Of all of the influences which bands influenced Ironwood the most and why?
There are too many to name individually. We come from such diverse musical backgrounds and ultimately that has culminated in the sound you have before you. However, we do have common ground and I cannot help but think of a handful of bands that we have collectively connected with that has no doubt influenced our sound. It has to be said that we draw as much inspiration from progressive rock of past eras and from folk music as we do from black metal and its cousins.

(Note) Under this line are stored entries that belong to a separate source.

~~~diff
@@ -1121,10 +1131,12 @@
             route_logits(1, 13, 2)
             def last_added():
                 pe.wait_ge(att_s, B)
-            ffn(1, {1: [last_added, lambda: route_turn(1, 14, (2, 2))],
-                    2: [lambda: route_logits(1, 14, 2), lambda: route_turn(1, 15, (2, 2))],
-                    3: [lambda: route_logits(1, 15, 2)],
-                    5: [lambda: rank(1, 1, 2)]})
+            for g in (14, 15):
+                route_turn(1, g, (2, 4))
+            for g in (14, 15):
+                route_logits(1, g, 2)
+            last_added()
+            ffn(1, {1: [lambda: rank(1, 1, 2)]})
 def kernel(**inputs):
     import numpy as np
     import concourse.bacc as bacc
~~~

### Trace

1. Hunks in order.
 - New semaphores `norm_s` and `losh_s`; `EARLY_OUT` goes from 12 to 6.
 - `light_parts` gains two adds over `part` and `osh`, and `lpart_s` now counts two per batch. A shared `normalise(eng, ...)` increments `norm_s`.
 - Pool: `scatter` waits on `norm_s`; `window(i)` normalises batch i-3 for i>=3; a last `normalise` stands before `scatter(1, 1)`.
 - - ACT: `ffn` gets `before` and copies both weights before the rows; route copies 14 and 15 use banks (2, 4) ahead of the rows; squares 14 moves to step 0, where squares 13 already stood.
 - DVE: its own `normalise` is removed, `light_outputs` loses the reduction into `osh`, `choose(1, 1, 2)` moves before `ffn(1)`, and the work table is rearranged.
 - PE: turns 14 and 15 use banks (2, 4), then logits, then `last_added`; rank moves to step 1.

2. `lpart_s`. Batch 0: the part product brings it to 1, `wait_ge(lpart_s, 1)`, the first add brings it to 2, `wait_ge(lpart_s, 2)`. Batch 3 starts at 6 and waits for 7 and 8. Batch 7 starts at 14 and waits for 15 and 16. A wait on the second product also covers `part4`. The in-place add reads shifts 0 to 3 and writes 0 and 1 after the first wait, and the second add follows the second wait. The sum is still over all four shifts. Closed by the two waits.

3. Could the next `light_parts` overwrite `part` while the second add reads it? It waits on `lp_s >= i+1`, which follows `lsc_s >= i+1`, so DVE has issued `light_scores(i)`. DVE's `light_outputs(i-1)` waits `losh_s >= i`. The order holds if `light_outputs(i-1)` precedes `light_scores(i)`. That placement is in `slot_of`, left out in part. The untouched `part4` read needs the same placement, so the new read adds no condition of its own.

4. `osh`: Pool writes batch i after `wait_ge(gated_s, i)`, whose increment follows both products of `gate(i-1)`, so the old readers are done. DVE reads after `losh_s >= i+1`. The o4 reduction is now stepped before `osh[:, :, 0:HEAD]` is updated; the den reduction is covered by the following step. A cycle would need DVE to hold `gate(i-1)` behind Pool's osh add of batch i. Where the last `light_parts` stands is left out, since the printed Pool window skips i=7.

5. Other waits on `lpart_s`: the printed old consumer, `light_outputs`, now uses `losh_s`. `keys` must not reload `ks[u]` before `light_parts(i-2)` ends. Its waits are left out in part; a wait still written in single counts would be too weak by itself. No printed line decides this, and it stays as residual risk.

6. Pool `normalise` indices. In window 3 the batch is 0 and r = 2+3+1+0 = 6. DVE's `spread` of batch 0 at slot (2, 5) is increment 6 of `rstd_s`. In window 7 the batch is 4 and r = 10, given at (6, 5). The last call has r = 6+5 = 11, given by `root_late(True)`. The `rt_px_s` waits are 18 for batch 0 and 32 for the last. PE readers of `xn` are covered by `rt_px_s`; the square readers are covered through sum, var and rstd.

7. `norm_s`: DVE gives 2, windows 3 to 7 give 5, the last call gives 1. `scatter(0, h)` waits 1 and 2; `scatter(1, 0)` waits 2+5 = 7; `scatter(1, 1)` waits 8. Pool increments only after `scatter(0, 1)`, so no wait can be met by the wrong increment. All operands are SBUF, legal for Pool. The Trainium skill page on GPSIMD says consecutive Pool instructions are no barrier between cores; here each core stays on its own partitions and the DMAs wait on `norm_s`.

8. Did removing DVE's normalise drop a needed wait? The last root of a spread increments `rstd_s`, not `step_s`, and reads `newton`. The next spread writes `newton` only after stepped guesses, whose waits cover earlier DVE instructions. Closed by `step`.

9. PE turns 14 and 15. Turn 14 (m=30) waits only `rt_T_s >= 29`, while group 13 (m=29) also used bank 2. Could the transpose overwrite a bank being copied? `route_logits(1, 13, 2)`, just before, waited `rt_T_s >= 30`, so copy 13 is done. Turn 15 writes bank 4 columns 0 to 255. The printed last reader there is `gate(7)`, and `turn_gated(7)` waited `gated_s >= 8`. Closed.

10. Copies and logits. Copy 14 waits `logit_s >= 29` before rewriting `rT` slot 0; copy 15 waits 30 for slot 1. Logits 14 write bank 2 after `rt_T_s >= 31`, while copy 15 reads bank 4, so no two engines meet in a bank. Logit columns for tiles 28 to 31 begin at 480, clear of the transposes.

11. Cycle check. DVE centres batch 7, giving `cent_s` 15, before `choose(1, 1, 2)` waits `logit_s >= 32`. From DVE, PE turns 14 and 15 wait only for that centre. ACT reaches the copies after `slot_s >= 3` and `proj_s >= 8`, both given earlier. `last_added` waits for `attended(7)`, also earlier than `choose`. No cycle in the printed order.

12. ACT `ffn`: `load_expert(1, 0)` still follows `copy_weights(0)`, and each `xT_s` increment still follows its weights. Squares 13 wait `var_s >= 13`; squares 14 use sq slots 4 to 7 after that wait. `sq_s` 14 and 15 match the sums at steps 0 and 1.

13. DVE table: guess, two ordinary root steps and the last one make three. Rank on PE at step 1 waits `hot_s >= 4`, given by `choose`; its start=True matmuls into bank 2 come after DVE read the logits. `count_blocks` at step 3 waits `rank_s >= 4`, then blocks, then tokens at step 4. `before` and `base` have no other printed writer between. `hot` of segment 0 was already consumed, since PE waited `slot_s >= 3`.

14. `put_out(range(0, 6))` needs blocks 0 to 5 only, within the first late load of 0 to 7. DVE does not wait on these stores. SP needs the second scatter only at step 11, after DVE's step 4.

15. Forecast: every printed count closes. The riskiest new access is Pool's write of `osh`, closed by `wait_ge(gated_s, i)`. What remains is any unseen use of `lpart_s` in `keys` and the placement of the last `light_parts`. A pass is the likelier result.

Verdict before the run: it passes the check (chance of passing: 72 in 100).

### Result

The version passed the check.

Curiously reviewers find all sorts of sounds and influences in what we do, some which we could have predicted, but many not. So comparisons to Agalloch or Enslaved are expected; to Death or Pavor less so (although once such connections are made…they do make sense!). That seems like a strong demonstration that we’re succeeding in transcending genre boundaries and breaking down the temptation some folk have to lazily box music into arbitrary categories.

When you're not playing in Ironwood what other things you like to do in your spare time?
We feel deeply connected to the natural world. Apart from the inspiration nature lends our musical and lyrical creativity, I make every effort to connect through other means. I live a very active life and this goes with being in Australian bushland very well. Mountain biking, rock climbing, and hiking are all on the cards whenever I can.  Apart from that I'm completing a PhD in Clinical Forensic Psychology.
Henry also is co-editor of Hex magazine (, writes for the Elhaz Ablaze website (, and has recently created a therapeutic rune reading service (

Any live shows or festivals appearances planned after the album is released?
No touring plans in the immediate future; we’re going through some transitions in our membership and for now have opted to focus on upcoming projects. In fact we have actually already commenced writing for the next album! In the more distant future, we would like to and will shed our studio cage and share these sounds in a live setting once again.